— Oh ! pour ce qui est de mon cœur, c’est une autre affaire : le coup de ciseaux du bonsoir a coupé net ce fil d’Ariane que nos anciennes vont dévidant, jusqu’au bout de la France.

— Quel adieu glacial !

— On n’en fait plus, des directrices comme Mme Jules Ferron ; c’est entendu, elle a une âme sublime, elle aura son buste dans la galerie stoïcienne, on dira ses vertus… mais, ça je le jure, pas une larme vraie ne coulera pour elle.

— Pourtant, elle est l’icone de nos anciennes ; elles ont dû écrire ces paroles inoubliables d’hier soir : « Vous êtes des êtres libres. Ici vous avez appris à ne compter que sur vous-mêmes. Aimez à vivre seules, le souverain bien est dans la possession de soi-même. Étouffez vos désirs, vos passions ! Ne vous attachez pas aux vanités, rappelez-vous le conseil du sage qui se détourne des liens d’affection, sans regret, comme le voyageur regarde, sans émoi, les cailloux de la plage. Faites votre devoir. »

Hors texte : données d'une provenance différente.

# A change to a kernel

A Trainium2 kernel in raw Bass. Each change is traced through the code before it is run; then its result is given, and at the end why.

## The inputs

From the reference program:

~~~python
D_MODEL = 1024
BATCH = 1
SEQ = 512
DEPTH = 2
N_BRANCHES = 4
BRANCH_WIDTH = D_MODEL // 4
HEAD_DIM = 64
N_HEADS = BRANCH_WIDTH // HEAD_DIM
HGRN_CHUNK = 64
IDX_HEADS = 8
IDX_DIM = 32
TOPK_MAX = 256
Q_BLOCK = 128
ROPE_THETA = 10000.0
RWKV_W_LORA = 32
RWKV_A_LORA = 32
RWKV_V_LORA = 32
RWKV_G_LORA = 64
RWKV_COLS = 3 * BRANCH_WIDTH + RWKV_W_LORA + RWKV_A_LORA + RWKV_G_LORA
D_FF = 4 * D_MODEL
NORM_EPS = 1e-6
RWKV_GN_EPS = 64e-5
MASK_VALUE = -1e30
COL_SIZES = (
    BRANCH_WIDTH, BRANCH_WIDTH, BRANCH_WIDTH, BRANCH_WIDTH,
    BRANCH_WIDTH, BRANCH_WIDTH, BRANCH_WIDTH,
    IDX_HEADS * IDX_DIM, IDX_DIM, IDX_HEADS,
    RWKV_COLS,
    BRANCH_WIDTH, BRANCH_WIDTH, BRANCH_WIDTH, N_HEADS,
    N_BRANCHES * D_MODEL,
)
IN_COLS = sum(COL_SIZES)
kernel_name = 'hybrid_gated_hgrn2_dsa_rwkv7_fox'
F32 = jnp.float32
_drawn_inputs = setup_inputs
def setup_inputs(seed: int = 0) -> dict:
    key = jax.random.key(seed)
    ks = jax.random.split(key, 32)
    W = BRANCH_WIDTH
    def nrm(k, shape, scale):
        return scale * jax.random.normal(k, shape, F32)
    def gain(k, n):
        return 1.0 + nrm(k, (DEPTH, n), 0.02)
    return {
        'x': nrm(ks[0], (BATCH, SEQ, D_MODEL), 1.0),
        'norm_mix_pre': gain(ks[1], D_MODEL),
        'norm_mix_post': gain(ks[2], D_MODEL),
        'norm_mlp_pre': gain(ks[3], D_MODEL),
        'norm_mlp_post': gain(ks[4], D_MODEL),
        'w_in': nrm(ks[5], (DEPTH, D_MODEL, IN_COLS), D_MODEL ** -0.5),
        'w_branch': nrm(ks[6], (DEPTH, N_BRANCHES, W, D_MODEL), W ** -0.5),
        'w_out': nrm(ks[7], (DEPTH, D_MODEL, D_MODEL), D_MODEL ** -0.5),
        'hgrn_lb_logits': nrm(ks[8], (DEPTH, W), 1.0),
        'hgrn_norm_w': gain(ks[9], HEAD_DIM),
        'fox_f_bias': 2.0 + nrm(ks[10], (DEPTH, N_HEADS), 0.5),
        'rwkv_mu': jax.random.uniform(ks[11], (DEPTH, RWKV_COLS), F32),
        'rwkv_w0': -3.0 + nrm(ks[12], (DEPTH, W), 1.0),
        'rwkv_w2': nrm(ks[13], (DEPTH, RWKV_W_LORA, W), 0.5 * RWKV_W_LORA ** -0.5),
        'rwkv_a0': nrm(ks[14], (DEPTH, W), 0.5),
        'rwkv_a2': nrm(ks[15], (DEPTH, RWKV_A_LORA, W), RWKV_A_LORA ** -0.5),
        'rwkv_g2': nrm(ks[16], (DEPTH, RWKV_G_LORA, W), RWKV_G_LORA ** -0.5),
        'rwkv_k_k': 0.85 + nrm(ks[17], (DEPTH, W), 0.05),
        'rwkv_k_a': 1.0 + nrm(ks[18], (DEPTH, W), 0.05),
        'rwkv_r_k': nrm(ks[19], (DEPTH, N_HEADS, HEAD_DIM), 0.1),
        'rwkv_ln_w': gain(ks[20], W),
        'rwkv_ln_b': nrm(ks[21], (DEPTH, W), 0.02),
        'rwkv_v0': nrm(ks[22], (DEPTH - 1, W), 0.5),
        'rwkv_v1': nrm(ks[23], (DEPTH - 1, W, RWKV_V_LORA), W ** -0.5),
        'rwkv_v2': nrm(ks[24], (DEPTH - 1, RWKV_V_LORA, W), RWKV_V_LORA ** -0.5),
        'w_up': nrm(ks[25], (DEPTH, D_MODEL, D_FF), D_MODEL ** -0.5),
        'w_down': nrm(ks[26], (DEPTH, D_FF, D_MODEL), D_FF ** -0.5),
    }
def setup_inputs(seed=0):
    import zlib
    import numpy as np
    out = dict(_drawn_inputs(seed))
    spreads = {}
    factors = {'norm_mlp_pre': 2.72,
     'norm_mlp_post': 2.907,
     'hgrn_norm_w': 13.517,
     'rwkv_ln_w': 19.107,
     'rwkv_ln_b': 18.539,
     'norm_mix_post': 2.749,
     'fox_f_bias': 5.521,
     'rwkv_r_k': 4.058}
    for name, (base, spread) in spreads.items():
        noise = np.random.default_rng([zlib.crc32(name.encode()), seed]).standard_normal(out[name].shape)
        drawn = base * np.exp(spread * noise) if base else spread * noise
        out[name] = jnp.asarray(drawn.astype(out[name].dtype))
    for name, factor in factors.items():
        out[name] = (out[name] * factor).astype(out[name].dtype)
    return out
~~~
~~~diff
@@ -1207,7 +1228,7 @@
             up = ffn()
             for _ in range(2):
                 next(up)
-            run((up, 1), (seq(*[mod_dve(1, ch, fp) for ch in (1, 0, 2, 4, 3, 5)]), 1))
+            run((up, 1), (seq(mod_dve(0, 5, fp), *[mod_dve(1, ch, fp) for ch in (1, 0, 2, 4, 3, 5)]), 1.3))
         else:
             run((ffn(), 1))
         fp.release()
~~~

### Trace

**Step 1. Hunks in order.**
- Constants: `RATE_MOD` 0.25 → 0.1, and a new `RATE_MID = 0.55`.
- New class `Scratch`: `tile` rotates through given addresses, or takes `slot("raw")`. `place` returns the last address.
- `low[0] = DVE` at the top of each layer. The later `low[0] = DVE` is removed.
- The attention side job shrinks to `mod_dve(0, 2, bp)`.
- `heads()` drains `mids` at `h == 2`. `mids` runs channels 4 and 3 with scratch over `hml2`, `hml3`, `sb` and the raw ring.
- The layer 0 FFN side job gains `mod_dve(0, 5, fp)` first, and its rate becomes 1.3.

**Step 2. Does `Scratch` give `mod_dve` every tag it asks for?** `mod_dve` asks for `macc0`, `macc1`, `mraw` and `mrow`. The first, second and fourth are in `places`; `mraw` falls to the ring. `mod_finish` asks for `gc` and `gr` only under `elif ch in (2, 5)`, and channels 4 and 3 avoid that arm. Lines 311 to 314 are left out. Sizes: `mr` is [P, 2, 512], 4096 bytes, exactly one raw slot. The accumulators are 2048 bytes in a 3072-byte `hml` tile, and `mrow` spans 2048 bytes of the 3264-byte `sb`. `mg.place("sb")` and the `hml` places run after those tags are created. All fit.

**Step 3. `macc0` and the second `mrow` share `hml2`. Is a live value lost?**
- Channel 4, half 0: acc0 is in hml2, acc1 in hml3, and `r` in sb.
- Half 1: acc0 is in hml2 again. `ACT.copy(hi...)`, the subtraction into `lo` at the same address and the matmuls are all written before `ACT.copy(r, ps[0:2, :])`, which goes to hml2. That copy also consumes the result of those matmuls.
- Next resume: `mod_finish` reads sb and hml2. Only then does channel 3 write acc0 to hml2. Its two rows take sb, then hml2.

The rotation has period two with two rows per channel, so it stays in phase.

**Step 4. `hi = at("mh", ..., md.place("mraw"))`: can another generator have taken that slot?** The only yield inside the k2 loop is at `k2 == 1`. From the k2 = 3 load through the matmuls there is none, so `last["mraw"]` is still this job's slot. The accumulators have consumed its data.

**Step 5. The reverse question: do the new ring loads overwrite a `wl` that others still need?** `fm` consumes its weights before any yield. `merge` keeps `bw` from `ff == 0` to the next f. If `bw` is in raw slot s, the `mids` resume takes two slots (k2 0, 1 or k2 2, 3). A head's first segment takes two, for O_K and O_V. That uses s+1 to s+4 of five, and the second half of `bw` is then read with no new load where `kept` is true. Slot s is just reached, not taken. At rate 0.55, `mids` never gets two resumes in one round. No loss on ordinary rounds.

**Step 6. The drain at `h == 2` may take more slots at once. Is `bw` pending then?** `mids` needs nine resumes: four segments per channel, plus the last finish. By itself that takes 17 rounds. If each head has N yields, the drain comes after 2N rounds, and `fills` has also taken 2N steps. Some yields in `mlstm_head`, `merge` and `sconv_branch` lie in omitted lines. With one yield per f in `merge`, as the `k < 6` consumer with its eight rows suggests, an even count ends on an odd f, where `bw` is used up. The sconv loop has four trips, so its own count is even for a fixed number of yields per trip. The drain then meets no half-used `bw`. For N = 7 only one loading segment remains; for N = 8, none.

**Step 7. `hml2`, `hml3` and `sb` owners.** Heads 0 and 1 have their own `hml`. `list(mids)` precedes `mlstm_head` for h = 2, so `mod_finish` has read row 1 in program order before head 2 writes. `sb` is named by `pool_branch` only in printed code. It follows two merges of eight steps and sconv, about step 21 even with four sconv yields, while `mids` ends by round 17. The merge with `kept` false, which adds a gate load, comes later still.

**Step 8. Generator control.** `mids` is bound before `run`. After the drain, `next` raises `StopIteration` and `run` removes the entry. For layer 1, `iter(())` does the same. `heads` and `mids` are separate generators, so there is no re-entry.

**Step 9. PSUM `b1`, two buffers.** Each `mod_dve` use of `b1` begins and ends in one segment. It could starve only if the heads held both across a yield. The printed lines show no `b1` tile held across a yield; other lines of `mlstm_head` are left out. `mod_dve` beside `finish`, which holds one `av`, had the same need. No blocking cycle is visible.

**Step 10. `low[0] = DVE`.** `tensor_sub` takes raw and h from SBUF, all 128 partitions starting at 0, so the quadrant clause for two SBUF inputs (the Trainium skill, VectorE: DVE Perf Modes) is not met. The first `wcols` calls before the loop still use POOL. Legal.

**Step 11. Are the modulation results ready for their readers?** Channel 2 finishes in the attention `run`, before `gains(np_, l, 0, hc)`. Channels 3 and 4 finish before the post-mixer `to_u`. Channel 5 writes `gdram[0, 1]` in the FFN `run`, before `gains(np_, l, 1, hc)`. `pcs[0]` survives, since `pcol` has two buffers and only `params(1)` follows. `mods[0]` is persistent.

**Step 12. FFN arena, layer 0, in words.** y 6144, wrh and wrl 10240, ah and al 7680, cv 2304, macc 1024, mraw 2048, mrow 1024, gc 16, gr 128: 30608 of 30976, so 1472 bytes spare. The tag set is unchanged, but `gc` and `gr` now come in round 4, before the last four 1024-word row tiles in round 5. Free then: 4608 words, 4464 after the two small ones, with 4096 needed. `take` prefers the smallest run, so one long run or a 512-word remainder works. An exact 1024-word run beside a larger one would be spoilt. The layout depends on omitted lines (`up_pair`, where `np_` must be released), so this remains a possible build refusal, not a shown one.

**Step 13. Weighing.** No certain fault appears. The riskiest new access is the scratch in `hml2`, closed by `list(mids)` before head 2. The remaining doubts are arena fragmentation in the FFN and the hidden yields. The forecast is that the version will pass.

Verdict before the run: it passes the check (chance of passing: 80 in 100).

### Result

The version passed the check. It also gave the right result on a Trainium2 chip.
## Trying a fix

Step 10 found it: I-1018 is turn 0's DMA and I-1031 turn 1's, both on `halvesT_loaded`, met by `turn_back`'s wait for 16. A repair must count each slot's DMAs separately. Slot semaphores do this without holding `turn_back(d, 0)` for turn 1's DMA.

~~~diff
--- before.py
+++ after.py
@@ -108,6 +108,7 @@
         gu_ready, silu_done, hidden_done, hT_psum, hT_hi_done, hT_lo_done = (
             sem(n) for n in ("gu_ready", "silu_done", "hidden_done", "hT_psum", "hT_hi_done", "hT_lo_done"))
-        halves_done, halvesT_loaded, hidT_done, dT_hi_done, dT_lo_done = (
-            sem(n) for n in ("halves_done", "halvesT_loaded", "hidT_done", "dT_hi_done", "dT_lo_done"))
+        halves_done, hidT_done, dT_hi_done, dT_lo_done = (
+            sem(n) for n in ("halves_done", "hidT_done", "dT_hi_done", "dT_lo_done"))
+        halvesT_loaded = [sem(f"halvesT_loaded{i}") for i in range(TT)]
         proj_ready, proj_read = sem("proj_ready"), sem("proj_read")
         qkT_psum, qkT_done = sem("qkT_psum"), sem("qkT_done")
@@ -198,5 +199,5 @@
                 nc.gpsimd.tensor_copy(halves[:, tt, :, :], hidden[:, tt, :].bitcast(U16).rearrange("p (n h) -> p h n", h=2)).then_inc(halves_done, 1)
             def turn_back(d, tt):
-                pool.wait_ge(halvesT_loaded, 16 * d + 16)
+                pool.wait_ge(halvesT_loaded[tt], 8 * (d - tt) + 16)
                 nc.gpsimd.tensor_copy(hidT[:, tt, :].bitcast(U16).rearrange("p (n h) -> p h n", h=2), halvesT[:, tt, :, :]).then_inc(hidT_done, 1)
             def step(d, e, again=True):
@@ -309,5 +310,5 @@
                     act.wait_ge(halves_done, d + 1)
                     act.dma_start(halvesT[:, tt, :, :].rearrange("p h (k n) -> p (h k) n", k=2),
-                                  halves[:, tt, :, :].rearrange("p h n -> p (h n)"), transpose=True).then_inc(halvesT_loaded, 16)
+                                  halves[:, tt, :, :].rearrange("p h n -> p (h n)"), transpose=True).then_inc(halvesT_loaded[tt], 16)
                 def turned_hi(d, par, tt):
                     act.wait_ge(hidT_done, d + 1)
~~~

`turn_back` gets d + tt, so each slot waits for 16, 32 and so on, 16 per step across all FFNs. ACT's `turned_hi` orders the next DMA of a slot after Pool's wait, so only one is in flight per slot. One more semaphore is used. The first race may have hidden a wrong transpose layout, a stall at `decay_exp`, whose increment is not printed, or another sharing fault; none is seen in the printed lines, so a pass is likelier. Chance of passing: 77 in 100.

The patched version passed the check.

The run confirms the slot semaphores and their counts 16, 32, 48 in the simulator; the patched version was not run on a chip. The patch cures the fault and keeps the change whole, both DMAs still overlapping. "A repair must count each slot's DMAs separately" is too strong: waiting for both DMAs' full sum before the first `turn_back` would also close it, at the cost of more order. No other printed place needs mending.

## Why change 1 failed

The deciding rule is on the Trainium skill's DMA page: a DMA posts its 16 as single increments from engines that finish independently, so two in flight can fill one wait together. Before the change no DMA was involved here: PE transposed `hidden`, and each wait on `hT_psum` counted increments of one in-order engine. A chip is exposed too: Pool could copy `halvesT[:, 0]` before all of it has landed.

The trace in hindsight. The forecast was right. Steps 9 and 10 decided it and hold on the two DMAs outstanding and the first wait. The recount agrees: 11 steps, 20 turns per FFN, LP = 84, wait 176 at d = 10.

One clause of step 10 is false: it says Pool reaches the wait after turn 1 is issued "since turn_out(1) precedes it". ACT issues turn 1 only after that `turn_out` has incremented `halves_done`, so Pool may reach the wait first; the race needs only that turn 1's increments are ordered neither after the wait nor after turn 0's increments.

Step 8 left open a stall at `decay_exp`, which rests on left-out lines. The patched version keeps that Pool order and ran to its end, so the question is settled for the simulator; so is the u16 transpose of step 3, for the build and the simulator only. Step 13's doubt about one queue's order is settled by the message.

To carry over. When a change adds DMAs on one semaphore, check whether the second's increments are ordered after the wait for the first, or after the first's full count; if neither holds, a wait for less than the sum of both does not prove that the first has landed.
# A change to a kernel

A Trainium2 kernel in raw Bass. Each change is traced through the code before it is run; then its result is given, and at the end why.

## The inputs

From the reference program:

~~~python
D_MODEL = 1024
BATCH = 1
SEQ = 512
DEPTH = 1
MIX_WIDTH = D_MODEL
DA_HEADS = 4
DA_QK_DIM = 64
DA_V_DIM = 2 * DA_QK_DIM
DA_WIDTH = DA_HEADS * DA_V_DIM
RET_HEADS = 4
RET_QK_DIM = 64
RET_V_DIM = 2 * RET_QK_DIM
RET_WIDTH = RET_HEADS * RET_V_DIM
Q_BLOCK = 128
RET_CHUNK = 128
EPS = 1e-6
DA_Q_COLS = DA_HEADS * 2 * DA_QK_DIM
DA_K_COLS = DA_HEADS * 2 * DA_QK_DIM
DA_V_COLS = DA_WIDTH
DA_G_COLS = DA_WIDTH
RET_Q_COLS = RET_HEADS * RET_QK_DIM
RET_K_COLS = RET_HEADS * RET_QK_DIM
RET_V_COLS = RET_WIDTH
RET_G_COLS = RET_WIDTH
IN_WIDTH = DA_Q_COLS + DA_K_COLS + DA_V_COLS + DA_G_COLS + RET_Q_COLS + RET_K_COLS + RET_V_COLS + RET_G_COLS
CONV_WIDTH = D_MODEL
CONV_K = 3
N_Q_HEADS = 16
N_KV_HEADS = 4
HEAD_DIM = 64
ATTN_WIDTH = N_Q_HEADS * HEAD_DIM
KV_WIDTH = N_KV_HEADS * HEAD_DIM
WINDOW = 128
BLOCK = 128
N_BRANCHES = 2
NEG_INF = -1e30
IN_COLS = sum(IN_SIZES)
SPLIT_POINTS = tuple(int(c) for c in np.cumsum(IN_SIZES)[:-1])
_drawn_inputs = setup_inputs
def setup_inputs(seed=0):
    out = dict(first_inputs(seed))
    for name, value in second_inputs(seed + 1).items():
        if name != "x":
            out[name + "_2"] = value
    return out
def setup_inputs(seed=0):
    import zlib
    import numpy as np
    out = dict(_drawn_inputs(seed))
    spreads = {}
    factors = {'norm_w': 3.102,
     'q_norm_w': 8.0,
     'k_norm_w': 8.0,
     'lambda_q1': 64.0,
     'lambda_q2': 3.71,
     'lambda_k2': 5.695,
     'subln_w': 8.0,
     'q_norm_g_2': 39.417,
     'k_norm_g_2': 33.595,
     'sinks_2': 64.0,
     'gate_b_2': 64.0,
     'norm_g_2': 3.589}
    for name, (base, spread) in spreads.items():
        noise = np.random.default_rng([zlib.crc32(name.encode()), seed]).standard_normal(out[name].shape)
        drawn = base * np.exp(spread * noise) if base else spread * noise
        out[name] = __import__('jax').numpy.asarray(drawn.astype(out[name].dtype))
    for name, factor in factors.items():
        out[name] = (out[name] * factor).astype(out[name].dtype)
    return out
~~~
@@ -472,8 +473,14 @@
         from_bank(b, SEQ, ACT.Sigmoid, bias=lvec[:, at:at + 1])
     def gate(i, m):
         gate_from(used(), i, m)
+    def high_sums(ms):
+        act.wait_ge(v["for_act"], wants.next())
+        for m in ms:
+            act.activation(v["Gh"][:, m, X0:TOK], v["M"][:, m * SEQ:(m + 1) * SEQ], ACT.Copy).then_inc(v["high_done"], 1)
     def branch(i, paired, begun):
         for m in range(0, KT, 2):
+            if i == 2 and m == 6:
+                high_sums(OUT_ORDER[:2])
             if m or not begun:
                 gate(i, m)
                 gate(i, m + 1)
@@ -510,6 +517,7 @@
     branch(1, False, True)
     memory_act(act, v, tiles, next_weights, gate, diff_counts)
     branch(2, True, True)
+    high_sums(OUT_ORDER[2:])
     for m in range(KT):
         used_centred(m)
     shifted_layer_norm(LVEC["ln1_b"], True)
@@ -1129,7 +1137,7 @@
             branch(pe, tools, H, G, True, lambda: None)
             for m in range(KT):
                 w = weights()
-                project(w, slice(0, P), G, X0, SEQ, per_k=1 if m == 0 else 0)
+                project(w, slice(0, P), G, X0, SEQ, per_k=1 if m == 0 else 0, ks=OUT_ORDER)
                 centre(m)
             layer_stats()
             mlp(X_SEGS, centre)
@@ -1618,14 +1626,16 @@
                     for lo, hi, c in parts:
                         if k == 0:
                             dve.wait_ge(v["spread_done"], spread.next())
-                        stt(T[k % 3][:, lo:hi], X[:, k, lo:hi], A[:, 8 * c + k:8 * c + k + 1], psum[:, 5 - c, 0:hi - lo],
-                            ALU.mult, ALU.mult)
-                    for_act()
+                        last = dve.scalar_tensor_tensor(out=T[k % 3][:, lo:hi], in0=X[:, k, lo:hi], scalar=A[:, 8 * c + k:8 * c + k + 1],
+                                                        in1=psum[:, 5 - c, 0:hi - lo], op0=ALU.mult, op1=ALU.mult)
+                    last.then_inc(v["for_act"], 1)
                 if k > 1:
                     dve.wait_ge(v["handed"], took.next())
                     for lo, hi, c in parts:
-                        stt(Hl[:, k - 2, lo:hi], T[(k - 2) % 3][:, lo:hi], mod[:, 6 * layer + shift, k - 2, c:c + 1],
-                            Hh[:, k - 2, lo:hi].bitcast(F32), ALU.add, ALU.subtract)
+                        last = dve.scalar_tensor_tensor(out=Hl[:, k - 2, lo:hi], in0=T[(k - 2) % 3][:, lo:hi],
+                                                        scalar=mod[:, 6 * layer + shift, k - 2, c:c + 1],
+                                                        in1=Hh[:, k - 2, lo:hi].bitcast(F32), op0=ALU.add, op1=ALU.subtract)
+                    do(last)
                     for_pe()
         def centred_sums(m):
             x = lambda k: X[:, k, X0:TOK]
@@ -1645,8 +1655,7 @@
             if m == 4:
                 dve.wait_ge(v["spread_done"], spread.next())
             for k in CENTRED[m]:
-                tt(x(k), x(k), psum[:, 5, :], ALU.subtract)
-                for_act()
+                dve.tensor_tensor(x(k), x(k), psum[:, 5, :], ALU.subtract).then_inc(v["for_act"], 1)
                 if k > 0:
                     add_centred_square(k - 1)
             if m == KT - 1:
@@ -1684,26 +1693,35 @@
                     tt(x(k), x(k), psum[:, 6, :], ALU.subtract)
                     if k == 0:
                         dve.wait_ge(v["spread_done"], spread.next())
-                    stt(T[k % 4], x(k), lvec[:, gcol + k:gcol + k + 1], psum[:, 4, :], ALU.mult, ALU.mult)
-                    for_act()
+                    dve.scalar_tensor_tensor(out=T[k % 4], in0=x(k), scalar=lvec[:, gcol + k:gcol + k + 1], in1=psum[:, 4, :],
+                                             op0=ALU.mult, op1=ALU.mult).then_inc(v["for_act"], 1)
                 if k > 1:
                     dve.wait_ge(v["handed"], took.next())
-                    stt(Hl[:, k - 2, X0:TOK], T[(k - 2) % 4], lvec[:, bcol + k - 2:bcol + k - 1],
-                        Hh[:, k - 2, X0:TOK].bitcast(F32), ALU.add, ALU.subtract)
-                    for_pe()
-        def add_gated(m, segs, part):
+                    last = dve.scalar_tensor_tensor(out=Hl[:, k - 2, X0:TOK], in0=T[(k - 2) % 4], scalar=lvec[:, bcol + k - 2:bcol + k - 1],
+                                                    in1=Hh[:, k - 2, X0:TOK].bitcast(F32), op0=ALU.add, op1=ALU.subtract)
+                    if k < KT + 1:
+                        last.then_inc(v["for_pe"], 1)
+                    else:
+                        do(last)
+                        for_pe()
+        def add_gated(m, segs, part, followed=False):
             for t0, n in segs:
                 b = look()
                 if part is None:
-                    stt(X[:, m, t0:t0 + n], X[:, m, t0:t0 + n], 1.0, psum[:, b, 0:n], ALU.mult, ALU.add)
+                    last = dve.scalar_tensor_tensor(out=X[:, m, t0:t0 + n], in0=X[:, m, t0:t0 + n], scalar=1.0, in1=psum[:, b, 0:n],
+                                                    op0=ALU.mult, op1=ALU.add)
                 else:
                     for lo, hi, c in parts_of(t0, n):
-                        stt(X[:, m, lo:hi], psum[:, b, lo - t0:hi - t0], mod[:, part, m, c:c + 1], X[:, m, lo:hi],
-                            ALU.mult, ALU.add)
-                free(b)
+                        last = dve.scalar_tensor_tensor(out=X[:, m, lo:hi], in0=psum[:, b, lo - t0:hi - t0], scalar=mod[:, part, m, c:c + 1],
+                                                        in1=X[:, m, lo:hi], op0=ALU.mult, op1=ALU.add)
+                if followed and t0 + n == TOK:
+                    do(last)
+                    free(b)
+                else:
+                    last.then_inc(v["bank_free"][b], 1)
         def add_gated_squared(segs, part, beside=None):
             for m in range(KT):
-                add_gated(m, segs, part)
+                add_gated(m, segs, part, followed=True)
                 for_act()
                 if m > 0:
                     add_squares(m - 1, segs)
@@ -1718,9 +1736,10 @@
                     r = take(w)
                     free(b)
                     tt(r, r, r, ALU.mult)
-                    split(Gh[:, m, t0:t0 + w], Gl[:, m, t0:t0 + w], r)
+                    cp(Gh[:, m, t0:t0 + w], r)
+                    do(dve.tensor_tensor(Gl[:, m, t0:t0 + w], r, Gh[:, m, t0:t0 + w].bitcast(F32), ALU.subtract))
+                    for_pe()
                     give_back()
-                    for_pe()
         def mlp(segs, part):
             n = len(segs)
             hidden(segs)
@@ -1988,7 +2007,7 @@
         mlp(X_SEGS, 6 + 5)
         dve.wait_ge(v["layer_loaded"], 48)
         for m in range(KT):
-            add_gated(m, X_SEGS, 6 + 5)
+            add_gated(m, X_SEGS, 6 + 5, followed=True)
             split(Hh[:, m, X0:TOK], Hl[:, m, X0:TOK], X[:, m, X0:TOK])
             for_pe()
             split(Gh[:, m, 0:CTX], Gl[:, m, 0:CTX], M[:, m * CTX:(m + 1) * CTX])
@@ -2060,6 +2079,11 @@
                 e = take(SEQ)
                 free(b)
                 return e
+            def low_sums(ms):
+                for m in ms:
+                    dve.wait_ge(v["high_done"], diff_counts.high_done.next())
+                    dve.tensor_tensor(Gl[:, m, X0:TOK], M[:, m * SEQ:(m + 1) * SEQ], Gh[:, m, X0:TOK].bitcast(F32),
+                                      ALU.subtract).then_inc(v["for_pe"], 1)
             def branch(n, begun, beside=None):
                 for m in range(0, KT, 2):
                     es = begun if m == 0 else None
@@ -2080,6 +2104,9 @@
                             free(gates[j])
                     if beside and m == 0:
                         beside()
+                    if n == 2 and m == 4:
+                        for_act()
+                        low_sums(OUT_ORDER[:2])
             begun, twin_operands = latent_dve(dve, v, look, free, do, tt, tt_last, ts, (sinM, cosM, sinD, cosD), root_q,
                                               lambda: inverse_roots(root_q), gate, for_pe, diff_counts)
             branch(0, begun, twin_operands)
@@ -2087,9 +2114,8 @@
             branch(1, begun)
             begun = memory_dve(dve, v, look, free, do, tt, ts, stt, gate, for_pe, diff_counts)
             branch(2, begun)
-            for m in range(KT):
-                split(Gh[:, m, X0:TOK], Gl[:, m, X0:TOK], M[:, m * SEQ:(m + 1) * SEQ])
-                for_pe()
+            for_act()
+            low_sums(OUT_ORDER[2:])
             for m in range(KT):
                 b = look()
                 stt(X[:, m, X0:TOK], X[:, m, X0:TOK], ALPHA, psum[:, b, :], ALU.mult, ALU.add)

— Oui c’est beau comme un livre, une âme comme celle-là, une âme morte, soupira Marguerite, que cet adieu avait froissée au plus profond de sa peine.

— Tu dis vrai, un livre, mais un livre incomplet, car son œuvre d’éducation a été dangereuse pour quelques-unes : vois Isabelle, résignée, s’abstenant héroïquement de vivre ; sa mort, c’est le stoïcisme de La mort du loup ; crois-tu que le culte de l’énergie prépare, dans Victoire Nollet, un être bien humain ?

— La volonté est un outil parfois criminel ; et je ne crois rien de plus faux que d’estimer une âme, selon qu’elle se redresse, ou qu’elle s’abandonne. Quelle prise Mme Jules Ferron aura-t-elle eue sur nous ?

— Aucune.

— Si ; on n’oublie pas que sa pensée domine et dirige l’École. Ici, ou là-bas, le tourment sera le même : mériter toujours cette estime hautaine, rester digne des principes que sa vie nous force à respecter.

Même affranchie, être encore son élève !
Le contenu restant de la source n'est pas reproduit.